Summertime - J.M. Coetzee


Último romance lido (se é que se pode chamá-lo assim). Último livro do Coetzee. Ele supostamente é a compilação de relatos de algumas pessoas que conheceram o autor no período em que ele tinha cerca de trinta anos e vivia na África do Sul. Há até mesmo uma brasileira entre as mulheres que teriam tido algum tipo de relacionamento com ele.
Coetzee faz uma brincadeira consigo mesmo, pois os relatos teriam sido recolhidos após a sua morte. Macabro? Acho que não, parece mais uma forma de estragar o prazer dos futuros biógrafos e misturar ficção com realidade.
Como sempre, ele não é nada generoso consigo mesmo, todos o descrevem como um tipo esquisito, isolado, com dificuldades para se relacionar com outras pessoas, um peixe fora d'água. O sucesso posterior e a fama como autor praticamente ficam em segundo plano e os relatos sobre o contato de cada uma das pessoas com Coetzee servem mais de pretexto para que elas falem sobre suas próprias vidas e também sobre a Africa do Sul, o apartheid, as barreiras de relacionamento.
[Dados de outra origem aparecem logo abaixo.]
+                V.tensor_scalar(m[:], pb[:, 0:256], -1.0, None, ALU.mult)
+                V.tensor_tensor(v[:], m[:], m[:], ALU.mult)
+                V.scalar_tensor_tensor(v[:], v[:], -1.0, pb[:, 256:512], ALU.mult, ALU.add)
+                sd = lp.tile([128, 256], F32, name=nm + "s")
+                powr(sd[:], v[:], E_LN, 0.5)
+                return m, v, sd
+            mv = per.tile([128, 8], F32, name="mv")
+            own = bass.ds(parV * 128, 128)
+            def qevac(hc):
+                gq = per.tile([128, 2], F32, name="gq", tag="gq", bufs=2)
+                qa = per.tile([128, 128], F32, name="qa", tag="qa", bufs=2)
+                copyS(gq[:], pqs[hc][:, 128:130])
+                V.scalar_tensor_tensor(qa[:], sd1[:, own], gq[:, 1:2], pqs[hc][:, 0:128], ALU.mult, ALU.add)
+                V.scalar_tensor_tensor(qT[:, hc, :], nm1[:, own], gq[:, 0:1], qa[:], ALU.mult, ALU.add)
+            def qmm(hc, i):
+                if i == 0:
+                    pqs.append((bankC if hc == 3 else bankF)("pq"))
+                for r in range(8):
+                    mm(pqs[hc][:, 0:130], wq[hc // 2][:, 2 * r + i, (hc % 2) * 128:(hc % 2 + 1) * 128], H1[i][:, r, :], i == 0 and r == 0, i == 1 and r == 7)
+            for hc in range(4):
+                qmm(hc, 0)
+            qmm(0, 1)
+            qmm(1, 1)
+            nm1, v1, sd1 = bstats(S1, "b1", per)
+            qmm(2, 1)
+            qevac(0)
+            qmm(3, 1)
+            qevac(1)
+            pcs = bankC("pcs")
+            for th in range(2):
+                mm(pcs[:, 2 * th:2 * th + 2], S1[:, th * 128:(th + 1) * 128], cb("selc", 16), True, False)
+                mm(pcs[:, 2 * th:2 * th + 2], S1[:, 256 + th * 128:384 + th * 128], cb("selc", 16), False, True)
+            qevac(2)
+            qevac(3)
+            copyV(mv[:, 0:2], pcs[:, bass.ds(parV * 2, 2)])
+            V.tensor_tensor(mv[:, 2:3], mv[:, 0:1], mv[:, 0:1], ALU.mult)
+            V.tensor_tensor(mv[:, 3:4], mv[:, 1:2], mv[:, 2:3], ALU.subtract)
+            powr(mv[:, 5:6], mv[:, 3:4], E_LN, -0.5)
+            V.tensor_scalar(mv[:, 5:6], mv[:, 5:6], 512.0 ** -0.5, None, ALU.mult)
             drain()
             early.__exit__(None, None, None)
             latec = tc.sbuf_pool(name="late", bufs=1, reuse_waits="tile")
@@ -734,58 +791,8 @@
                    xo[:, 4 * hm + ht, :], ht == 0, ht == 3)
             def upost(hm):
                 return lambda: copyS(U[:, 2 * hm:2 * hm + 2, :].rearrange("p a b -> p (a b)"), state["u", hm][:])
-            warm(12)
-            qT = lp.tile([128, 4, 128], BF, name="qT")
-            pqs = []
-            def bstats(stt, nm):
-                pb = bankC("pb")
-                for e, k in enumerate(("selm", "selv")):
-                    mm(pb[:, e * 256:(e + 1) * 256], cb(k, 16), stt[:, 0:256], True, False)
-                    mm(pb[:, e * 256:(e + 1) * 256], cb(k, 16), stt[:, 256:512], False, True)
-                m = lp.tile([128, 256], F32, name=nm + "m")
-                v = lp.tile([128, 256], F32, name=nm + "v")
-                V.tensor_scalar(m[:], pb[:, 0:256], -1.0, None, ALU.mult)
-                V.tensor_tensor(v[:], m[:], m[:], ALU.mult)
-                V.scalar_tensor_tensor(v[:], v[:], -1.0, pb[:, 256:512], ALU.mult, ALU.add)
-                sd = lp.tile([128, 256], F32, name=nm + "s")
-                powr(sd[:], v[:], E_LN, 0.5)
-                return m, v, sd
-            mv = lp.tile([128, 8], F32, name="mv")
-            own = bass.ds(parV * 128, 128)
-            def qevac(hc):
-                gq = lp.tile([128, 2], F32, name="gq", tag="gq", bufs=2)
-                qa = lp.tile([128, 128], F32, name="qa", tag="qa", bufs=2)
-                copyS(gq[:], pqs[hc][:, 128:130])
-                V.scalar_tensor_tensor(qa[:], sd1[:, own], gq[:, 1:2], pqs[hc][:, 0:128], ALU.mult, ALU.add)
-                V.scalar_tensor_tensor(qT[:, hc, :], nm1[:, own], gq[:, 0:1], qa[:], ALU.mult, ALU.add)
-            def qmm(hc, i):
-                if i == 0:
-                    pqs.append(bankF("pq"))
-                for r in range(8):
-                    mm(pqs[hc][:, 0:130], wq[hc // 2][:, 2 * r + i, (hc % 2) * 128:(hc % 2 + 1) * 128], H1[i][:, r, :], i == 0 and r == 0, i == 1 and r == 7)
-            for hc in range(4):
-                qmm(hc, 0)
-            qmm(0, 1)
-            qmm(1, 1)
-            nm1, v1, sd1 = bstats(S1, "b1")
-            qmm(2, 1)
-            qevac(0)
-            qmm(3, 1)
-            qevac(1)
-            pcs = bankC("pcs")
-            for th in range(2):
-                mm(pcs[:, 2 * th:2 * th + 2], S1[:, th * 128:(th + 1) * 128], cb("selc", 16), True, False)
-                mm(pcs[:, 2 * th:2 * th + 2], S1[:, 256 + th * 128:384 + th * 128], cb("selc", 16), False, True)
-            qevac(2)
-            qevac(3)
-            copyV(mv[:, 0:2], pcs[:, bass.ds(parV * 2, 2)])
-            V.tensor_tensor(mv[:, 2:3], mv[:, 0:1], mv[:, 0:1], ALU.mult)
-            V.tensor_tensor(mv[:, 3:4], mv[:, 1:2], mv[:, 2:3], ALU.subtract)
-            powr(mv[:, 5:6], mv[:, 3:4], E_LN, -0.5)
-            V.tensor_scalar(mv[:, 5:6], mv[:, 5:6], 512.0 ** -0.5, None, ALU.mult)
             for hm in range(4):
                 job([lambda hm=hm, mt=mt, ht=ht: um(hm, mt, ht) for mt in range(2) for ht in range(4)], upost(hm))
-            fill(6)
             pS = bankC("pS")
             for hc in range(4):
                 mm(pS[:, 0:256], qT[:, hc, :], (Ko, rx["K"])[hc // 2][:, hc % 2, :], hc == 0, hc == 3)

De certa maneira, Coetzee deixa entrever por que deixou o país quando era jovem e imigrou definitivamente para a Austrália depois de se tornar um autor famoso.
Leitura agradável, texto bem escrito, como era de se esperar, mas não se tornou um de meus favoritos do autor.


20.5.10

Rolhas e garrafas

Faz tempo que não escrevo nada sobre vinhos apesar de não ter deixado de bebê-los. Há muitos blogueiros (acho essa palavra horrorosa, mas ela é incontornável) que entendem muito mais do assunto do que eu, por isso, fico sem graça em falar sobre a bebida. Eu nem bebo tanto assim, sou bem modesta, uma taça ou duas para acompanhar uma boa refeição.

Saibam que quando eu disser algo sobre eles, trata-se de uma opinião pessoal. Li alguns livros, mas isso não mudou minha vida, nem me tranformou em uma "expert", foi o mesmo que ler um livro de viagem sobre a Turquia. Você sabe que há bazares, mesquitas, que se come kebab, mas é tudo meio vago. Não é o mesmo que ir até lá.

Ademais, minha crença é a seguinte: há quem goste de jiló, há quem não goste, mas o fato é que sempre há quem o coma, o mesmo ocorre com os vinhos, há quem goste de um tipo, há quem não goste, mas uma garrafa sempre encontra quem a entorne.

Isso posto, gostei do Tabalí Pinot Noir acima, e o vinho feito com a Pinot Noir nem sempre agrada ao meu paladar, mas este é o segundo vinho chileno feito com ela que achei muito bom. O primeiro (que para mim ainda é o primeiro) é o Amayna da Garcés Silva.

***

Uma vez disse que adorava colecionar/guardar pedras, o que esqueci de mencionar é que também guardo garrafas de bebidas e rolhas. De tempos em tempos eu tenho que me desfazer das lindas garrafas de Kirsch, Frangelico, Drambuie, etc., para ter espaço. Felizmente, rolhas são menores. Elas são colocadas dentro de um pote e servem de enfeite, além disso, podem ser usadas para tapar garrafas de bebidas mais longevas cujas rolhas se estragaram.

2.5.10

Dentro do ônibus II

Mais uma para a série dentro do ônibus.

***

Entrei no ônibus que estava parado no terminal pela manhã e me sentei. Havia umas poucas pessoas em outros assentos. Um senhor de uns 60 anos entra e vai lá para a frente do corredor e começa o seu discurso:

"Pessoal, desculpe incomodar vocês, mas eu preciso comprar uma passagem para ir até X (nome de uma cidade da região) para o enterro da minha filha que morreu em um acidente de moto. A passagem custa R$ 21,00, quem me ajuda a completar a passagem, pelo amor de deus? Eu sou um humilde sorveteiro que trabalha aqui pelo terminal. Quem me ajuda?"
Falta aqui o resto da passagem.